But the technology must be applicable to other bulb types.

It's often problematic to guess that something "must" or "can't" be the case, when we don't actually know for sure. I'd like to think it should be possible, but I am not a bulb engineer; that is a very specialized area.

Is there any regulation on capsule size that could be preventing them from being accurately dialed in?

No, that's not it. H7, H8, H9, H11, H18, and the Philips, Vosla, and GE HIR2 all use the same capsule, and there's no reason why HB3 and HB4 and HIR1 can't use that same capsule. Only difference is filament coil.
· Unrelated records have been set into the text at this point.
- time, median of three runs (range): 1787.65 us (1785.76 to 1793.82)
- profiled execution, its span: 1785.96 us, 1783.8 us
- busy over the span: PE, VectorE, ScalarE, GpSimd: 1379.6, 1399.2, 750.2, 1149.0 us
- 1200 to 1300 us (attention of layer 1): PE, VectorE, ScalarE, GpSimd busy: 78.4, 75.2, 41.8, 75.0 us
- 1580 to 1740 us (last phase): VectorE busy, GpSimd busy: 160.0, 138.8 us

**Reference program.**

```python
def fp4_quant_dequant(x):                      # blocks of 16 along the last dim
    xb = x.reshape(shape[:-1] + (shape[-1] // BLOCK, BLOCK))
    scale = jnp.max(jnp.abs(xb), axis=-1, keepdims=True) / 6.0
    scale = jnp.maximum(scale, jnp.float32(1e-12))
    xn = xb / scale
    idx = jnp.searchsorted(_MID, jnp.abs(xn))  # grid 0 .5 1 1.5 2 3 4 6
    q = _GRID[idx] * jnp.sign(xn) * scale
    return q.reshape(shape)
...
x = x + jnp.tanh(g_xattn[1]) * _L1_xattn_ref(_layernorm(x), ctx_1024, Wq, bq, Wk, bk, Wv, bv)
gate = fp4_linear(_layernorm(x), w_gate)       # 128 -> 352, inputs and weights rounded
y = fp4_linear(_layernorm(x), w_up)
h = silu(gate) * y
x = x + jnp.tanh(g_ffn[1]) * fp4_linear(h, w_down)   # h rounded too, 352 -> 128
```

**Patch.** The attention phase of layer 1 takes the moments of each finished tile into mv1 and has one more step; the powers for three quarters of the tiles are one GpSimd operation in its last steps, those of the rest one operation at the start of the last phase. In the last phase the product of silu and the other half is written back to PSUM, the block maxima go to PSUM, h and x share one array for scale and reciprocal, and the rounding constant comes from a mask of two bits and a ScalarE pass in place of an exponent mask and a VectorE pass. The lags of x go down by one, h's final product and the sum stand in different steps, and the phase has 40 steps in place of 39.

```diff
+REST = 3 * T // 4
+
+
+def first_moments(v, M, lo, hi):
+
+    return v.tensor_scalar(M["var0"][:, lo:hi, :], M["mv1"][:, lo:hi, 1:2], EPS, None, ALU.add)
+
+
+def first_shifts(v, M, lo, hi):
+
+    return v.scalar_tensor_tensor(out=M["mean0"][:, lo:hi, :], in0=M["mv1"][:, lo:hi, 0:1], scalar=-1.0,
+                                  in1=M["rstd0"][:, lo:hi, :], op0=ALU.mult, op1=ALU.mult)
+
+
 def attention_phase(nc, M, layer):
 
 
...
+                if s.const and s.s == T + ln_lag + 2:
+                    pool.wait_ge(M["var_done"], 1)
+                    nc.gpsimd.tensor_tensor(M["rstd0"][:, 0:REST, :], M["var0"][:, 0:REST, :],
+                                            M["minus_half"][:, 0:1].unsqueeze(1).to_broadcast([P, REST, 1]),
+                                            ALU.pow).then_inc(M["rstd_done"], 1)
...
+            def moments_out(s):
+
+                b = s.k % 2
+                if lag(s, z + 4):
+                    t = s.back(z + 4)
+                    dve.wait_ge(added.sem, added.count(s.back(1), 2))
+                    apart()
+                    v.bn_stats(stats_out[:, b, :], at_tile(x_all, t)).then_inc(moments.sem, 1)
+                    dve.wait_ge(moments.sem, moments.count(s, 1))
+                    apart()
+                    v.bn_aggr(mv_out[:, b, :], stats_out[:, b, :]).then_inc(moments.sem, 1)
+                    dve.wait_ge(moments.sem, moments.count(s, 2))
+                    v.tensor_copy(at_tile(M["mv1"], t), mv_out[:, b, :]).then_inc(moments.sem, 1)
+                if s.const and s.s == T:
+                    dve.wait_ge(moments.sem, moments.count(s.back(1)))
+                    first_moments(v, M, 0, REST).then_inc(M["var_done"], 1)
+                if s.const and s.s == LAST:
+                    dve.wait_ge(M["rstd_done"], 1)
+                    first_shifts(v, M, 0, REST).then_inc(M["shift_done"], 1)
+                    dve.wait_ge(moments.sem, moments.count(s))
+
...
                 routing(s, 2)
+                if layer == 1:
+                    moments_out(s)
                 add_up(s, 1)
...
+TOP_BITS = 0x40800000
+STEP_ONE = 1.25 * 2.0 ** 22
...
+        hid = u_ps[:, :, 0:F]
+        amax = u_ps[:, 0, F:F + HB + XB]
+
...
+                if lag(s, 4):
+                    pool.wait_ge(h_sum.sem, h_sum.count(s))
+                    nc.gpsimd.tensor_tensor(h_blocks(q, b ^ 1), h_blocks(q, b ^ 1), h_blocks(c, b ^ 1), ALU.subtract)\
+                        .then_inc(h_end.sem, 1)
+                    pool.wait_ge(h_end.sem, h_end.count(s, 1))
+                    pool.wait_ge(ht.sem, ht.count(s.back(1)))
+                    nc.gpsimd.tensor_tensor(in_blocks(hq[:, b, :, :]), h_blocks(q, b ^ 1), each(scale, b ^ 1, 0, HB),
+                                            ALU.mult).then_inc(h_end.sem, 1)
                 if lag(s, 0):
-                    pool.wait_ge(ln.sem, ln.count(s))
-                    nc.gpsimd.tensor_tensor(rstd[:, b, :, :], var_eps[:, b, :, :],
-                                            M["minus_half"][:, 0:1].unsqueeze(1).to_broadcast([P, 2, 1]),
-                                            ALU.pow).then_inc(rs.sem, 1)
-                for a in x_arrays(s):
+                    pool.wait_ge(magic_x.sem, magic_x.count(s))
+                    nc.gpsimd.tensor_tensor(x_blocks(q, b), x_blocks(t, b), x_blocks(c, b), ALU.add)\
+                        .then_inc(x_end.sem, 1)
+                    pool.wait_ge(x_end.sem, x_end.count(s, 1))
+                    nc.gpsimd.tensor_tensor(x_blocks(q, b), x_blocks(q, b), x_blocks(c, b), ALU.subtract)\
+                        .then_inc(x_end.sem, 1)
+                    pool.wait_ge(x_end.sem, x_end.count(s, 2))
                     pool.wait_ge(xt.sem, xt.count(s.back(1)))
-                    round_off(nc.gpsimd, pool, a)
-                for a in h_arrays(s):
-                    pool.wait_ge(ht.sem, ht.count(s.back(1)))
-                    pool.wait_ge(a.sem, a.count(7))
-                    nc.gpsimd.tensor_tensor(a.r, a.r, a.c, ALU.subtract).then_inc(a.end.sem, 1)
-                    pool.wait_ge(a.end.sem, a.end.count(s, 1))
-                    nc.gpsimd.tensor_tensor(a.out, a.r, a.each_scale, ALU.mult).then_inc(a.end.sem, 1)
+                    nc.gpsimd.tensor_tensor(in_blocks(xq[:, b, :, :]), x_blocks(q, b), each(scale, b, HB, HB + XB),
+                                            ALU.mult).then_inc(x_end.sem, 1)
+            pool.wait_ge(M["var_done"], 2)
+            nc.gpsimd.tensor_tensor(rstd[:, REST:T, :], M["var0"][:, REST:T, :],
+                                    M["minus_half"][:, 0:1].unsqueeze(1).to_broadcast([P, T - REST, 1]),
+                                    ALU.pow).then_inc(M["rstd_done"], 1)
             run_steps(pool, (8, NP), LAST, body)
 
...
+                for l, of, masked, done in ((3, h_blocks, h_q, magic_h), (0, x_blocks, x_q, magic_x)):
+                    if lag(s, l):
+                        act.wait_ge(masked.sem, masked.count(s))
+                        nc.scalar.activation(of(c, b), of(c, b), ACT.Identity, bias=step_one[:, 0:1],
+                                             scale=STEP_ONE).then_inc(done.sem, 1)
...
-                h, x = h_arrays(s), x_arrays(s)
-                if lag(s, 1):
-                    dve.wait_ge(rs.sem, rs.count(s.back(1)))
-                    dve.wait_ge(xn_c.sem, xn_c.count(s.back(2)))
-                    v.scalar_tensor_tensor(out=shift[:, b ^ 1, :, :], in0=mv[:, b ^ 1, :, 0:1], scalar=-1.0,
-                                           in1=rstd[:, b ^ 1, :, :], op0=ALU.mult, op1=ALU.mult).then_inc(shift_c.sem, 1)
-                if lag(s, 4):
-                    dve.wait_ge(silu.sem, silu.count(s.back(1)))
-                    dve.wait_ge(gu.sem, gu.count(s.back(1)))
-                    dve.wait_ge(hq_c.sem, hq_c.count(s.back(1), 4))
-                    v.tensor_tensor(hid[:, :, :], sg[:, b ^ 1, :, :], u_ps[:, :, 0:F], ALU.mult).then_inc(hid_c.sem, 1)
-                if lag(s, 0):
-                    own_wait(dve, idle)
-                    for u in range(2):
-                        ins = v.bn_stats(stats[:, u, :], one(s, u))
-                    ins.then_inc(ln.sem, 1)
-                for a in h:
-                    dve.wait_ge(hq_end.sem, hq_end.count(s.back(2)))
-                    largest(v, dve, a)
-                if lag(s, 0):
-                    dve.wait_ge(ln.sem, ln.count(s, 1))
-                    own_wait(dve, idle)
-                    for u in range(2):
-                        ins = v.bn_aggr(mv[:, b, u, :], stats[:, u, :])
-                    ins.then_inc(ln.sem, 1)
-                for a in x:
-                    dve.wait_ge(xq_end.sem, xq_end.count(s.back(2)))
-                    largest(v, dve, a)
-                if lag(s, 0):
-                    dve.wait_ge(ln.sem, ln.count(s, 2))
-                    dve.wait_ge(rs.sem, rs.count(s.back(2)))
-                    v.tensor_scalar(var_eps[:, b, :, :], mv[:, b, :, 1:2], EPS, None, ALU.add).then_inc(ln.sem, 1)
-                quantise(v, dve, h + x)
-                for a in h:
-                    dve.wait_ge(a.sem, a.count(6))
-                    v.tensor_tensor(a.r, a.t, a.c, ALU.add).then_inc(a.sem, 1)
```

That's as far as my own knowledge goes; I don't know the specifics of what physically differentiates a 55w HIR2 1700-lumen 1400-hour filament from a 55w HB4 1000-lumen 1000-hour filament. There may or may not be limits I don't know about that constrain the effective use of HIR technology. But it would equally not surprise me to learn there's nothing preventing it but nobody does it.


With LEDs and HIDs following the high kelvin low cri train, i really want to see more high output halogens hit the market.

I'd prioritize on pushing for high-CRI, lower-CCT LEDs

Its one of the reasons im a fan of Fyrlyt. High quality high power halogen awesomeness

But not even slightly efficient...multiple hundred watts.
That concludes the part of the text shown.